Le port de Radès est effectivement un service public défaillant. Souvent on ne voit que la STAM, concessionnaire exclusif, ou la Douane comme vitrine des dysfonctionnements, mais le mal est plus profond. Le port de Radès n’a pas été conçu à l’origine pour assurer et traiter le trafic de conteneurs, ce qu’il fait aujourd’hui à plus de 80 %. Comme le trafic des conteneurs a augmenté plus vite que le roulier, le port s’est urbanisé d’une manière sauvage. Avec près de 500 000 conteneurs par an, il devra être doté de matériel adéquat et une disposition des postes à quais adaptée pour atteindre les performances connues aussi bien à l’échelle nationale qu’interna­tionale.

Bien évidemment, ceci n’excuse pas la contre-performance observée depuis plus de trois ans et le laisser-aller qu’a connu le port, à cause d’une mauvaise gestion des opérations portuaires. Sur le terrain, ces obstacles sont aggravés par les problèmes sociaux.

Par exemple, pour expliquer l’état du matériel de servitude, cet été, la STAM travaillait sur la base d’un taux d’immobilisation avoisinant les 70 % ou 75 %, ce qui, pratiquement, entrave la bonne marche et la productivité du port de Radès. Le recrutement de ces dernières années a conduit à ce qu’il n’y ait pas le personnel adéquat et les bonnes personnes au bon endroit.

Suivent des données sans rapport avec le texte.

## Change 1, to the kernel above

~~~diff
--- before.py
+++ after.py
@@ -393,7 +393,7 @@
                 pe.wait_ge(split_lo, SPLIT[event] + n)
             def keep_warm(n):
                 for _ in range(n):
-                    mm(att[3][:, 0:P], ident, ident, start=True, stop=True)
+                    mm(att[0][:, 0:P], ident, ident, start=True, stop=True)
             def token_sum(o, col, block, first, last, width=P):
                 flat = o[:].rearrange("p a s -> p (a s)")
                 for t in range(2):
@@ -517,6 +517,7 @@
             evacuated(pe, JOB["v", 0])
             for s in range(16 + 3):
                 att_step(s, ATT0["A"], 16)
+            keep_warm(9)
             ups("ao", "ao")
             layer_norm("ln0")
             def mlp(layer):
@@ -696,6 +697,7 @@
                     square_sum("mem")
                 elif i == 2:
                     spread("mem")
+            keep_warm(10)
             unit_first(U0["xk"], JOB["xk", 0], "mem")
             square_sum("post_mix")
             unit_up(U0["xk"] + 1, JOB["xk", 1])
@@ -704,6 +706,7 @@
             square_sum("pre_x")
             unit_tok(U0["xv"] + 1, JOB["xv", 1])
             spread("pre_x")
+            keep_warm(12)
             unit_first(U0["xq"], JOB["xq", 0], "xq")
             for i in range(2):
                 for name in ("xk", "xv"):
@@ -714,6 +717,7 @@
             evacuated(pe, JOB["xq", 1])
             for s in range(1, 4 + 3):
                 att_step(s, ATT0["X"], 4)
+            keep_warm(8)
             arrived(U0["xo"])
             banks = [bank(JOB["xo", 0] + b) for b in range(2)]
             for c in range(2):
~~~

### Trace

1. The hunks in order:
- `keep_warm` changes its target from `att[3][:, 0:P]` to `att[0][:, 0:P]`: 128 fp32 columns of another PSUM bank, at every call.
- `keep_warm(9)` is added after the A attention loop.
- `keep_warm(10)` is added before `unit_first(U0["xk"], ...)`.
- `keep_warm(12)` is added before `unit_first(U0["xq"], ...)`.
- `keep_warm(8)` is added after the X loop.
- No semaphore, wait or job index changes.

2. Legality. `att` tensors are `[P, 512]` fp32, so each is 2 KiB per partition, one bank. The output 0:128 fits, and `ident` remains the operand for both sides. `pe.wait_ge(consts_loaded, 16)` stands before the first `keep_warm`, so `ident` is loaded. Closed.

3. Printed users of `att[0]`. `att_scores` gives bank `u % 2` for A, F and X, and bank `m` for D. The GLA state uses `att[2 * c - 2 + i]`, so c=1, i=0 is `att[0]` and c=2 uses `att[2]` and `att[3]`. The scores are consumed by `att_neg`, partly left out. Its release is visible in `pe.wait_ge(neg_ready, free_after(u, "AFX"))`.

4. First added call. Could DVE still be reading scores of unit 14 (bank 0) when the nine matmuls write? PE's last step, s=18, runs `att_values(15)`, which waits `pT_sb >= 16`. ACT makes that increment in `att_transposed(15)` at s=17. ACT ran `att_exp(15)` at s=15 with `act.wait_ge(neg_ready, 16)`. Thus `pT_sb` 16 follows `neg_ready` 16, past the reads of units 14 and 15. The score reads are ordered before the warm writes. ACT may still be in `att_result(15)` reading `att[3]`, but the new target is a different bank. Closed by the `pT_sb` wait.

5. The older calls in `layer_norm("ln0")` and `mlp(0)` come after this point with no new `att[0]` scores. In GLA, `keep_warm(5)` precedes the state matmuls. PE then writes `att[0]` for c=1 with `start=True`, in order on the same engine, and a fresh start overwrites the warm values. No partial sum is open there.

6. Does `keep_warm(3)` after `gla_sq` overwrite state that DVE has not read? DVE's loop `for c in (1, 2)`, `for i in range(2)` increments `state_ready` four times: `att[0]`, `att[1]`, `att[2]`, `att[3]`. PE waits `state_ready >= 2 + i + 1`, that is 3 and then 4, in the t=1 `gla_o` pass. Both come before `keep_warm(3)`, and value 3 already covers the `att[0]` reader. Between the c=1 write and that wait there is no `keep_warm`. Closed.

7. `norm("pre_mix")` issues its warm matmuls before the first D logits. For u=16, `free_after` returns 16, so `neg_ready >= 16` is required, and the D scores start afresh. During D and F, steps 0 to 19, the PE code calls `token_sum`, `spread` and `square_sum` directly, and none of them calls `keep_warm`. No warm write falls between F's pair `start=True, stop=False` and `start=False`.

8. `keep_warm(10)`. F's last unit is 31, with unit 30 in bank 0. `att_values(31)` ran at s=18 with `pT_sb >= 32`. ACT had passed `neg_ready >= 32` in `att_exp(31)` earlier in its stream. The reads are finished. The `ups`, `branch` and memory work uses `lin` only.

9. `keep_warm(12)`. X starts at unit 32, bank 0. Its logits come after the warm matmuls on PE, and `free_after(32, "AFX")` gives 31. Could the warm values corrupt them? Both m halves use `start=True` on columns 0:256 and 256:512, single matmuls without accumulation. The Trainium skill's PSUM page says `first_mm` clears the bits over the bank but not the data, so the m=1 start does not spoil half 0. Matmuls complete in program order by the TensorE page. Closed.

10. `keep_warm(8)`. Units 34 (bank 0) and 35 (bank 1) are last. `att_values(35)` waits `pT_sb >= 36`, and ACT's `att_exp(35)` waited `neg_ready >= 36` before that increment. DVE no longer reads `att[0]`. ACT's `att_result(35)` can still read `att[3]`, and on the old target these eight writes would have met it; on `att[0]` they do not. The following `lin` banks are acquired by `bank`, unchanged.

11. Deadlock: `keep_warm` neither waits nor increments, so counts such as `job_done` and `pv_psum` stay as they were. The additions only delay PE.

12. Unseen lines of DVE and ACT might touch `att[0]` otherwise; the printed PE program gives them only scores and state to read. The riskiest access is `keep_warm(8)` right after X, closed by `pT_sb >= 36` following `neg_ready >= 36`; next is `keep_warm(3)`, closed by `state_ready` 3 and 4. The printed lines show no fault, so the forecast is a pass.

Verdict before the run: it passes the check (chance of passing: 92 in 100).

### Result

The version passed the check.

Par conséquent, l’objectif que nous nous sommes fixé, dans l’immédiat – avec toute l’équipe – est celui de rétablir la situation de 2010, en utilisant les moyens dont nous disposons actuellement, sans investissement supplémentaire.

Il s’agit, donc, de rétablir la situation d’avant : 800 conteneurs par jour en bout de chaîne – c’est une moyenne. Il y a deux mois, nous sommes arrivés à une performance de 400 conteneurs par jour, ce qui se traduit par une cadence de deux à trois conteneurs par heure. Grâce au dialogue social, et à de nombreuses séances de travail avec les partenaires sociaux qui ont fait montre, à cette occasion, d’un esprit positif et responsable, nous avons pu élaborer un plan d’action ambitieux mais réaliste, touchant à la fois le volet organisa­tionnel, mais aussi social.

Pour la première fois dans son histoire, le port de Radès a fonctionné 24 heures sur 24 ! Chose qui n’était pas possible auparavant. Aujourd’hui, nous sommes à une moyenne de 750 conteneurs par jour. La cadence est un indicateur assez pertinent sur le nombre de conteneurs : nous sommes passés à neuf, voire dix conteneurs par heure.